* [DATA RECORDS]:

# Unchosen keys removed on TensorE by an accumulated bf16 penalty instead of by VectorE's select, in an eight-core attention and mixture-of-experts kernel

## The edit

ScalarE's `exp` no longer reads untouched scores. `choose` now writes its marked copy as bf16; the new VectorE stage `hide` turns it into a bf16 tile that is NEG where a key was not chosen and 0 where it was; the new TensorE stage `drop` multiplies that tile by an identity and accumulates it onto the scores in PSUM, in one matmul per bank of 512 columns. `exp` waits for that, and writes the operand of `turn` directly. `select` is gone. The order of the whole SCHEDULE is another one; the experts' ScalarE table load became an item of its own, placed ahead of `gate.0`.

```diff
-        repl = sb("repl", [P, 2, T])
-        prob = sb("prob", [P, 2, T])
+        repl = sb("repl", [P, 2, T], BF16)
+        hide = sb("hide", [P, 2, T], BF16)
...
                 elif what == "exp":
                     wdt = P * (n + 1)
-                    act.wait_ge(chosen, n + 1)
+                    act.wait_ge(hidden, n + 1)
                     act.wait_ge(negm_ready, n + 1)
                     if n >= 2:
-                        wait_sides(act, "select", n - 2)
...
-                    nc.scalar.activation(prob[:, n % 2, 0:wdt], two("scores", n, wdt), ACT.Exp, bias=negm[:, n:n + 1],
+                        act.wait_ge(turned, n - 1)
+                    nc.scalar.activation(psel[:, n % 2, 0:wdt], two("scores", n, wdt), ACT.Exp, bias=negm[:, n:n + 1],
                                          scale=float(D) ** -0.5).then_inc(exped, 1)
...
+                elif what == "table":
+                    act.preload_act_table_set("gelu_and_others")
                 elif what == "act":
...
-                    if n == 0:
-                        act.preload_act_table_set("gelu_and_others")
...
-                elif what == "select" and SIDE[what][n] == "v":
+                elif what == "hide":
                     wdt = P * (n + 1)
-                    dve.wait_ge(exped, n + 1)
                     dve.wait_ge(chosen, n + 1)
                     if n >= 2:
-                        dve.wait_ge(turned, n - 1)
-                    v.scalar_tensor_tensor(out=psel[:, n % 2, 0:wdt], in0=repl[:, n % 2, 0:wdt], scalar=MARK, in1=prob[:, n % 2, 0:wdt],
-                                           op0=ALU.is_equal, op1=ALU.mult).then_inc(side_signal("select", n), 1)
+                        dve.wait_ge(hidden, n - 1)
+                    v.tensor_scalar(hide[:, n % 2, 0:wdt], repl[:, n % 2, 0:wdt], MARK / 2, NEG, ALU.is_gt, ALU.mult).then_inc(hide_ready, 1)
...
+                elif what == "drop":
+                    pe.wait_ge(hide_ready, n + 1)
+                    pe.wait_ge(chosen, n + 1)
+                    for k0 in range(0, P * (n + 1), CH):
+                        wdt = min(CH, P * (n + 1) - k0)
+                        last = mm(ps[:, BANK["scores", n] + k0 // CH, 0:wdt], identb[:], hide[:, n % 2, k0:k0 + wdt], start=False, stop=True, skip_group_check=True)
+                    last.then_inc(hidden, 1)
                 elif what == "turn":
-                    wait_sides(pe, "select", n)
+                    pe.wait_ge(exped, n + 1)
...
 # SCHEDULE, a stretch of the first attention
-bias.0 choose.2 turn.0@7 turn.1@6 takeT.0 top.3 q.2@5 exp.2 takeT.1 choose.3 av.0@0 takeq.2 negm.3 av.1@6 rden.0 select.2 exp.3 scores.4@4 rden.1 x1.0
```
...
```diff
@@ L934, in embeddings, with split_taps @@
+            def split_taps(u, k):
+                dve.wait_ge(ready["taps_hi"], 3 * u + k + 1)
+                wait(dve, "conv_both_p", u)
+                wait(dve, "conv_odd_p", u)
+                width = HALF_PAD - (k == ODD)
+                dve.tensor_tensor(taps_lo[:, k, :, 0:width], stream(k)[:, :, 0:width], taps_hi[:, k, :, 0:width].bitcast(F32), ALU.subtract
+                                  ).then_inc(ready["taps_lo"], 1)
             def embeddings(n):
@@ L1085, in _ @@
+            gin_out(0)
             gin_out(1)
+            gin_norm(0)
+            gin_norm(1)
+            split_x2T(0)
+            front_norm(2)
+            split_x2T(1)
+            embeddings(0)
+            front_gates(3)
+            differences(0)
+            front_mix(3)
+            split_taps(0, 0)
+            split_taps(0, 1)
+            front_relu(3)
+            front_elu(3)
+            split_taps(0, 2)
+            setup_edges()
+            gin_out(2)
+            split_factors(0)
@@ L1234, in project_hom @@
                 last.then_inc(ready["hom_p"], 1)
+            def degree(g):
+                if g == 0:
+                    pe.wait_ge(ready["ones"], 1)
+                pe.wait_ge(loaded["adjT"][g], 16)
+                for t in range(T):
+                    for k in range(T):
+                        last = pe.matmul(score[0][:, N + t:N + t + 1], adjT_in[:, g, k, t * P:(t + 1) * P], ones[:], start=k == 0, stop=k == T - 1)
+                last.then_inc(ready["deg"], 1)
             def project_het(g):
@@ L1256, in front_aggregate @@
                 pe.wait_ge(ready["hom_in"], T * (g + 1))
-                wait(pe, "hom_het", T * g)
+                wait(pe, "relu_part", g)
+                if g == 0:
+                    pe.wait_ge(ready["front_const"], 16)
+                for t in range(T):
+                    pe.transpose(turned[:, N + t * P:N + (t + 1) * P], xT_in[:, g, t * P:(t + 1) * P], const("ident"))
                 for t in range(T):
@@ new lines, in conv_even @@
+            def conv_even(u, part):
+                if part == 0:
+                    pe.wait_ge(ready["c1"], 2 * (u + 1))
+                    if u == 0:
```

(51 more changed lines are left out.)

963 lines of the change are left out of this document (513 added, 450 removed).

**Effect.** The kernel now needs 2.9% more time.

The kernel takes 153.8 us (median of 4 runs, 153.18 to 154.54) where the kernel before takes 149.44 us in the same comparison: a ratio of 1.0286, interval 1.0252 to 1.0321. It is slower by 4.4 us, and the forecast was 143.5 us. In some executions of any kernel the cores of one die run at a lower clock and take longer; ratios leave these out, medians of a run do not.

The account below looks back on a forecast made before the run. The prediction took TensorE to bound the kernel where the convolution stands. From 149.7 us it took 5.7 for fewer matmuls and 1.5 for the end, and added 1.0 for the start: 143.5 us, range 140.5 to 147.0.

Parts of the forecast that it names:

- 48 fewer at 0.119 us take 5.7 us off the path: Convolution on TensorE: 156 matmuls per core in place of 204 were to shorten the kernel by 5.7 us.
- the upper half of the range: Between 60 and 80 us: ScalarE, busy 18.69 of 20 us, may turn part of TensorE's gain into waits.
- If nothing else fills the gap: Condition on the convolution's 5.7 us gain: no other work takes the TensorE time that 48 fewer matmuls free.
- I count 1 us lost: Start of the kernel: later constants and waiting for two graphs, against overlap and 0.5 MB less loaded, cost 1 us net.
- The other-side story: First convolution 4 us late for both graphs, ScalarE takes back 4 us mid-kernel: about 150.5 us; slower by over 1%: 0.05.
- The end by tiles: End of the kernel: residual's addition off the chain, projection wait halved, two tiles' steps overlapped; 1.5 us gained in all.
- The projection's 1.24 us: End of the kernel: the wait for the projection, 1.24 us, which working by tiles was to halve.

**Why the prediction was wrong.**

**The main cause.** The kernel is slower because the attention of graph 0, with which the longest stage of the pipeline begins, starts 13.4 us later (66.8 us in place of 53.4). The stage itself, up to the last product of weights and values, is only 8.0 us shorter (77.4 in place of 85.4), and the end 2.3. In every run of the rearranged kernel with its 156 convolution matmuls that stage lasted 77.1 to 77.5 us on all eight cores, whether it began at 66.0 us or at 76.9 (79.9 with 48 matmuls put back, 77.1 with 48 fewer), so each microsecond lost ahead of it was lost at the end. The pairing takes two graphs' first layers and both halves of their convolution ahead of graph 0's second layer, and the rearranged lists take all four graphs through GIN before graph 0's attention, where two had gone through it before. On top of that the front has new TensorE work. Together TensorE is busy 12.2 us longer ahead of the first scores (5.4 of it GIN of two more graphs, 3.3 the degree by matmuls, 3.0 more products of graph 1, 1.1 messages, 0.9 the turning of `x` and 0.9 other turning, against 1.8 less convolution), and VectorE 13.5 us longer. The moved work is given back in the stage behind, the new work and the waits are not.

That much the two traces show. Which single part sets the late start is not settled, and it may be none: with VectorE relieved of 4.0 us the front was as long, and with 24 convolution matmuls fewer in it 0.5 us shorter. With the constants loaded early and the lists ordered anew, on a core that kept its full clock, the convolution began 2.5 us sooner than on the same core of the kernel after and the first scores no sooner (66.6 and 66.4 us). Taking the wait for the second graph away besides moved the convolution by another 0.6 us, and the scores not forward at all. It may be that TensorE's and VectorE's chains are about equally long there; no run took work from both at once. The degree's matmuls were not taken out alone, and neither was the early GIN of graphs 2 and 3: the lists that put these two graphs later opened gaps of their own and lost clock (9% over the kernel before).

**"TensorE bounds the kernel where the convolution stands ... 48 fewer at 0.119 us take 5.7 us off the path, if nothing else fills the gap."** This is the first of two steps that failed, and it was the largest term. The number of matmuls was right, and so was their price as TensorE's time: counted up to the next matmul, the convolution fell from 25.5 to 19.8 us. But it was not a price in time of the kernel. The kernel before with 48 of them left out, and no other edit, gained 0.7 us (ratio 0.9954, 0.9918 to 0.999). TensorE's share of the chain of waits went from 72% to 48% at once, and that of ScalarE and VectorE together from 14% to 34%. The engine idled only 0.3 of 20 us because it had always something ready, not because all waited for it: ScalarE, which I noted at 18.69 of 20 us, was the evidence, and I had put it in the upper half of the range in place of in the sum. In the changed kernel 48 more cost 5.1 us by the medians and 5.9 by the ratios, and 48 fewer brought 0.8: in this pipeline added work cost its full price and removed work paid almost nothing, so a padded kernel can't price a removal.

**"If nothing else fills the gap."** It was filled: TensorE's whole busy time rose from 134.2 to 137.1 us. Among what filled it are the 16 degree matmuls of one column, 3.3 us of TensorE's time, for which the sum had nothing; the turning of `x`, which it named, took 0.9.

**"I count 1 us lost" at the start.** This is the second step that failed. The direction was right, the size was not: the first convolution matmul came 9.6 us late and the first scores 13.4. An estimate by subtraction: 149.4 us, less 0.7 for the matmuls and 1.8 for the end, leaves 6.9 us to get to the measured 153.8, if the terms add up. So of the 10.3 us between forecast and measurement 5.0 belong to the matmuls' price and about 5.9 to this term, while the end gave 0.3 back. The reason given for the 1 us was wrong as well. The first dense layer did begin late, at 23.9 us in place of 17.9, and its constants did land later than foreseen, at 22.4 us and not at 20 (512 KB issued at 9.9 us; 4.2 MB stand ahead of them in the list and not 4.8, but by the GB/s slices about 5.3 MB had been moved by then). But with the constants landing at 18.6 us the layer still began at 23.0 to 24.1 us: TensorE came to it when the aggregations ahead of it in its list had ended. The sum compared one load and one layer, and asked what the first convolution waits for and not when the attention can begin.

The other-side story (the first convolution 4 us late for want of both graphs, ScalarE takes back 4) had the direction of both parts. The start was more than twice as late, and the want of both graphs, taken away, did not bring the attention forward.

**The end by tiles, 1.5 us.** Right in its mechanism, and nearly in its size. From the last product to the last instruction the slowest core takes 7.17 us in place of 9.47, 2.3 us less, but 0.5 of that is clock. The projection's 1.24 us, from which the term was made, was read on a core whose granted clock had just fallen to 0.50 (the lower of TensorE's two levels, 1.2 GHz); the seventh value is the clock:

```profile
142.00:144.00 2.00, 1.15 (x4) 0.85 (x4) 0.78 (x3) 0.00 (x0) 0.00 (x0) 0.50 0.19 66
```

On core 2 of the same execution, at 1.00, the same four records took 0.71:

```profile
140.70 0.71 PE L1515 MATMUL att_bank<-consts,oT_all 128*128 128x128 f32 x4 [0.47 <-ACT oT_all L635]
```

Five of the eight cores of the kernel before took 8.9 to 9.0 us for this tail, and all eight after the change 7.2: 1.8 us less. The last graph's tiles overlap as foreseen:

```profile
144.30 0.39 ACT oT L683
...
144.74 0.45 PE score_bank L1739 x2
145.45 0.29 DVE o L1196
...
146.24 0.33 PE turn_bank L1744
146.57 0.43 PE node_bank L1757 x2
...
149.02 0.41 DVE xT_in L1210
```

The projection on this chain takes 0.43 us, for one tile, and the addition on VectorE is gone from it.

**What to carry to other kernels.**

* [TASK]: Please filter the entries above down to the lines holding "addition" and copy them.

* [YOUR RESPONSE]:
- The end by tiles: End of the kernel: residual's addition off the chain, projection wait halved, two tiles' steps overlapped; 1.5 us gained in all.
The projection on this chain takes 0.43 us, for one tile, and the addition on VectorE is gone from it.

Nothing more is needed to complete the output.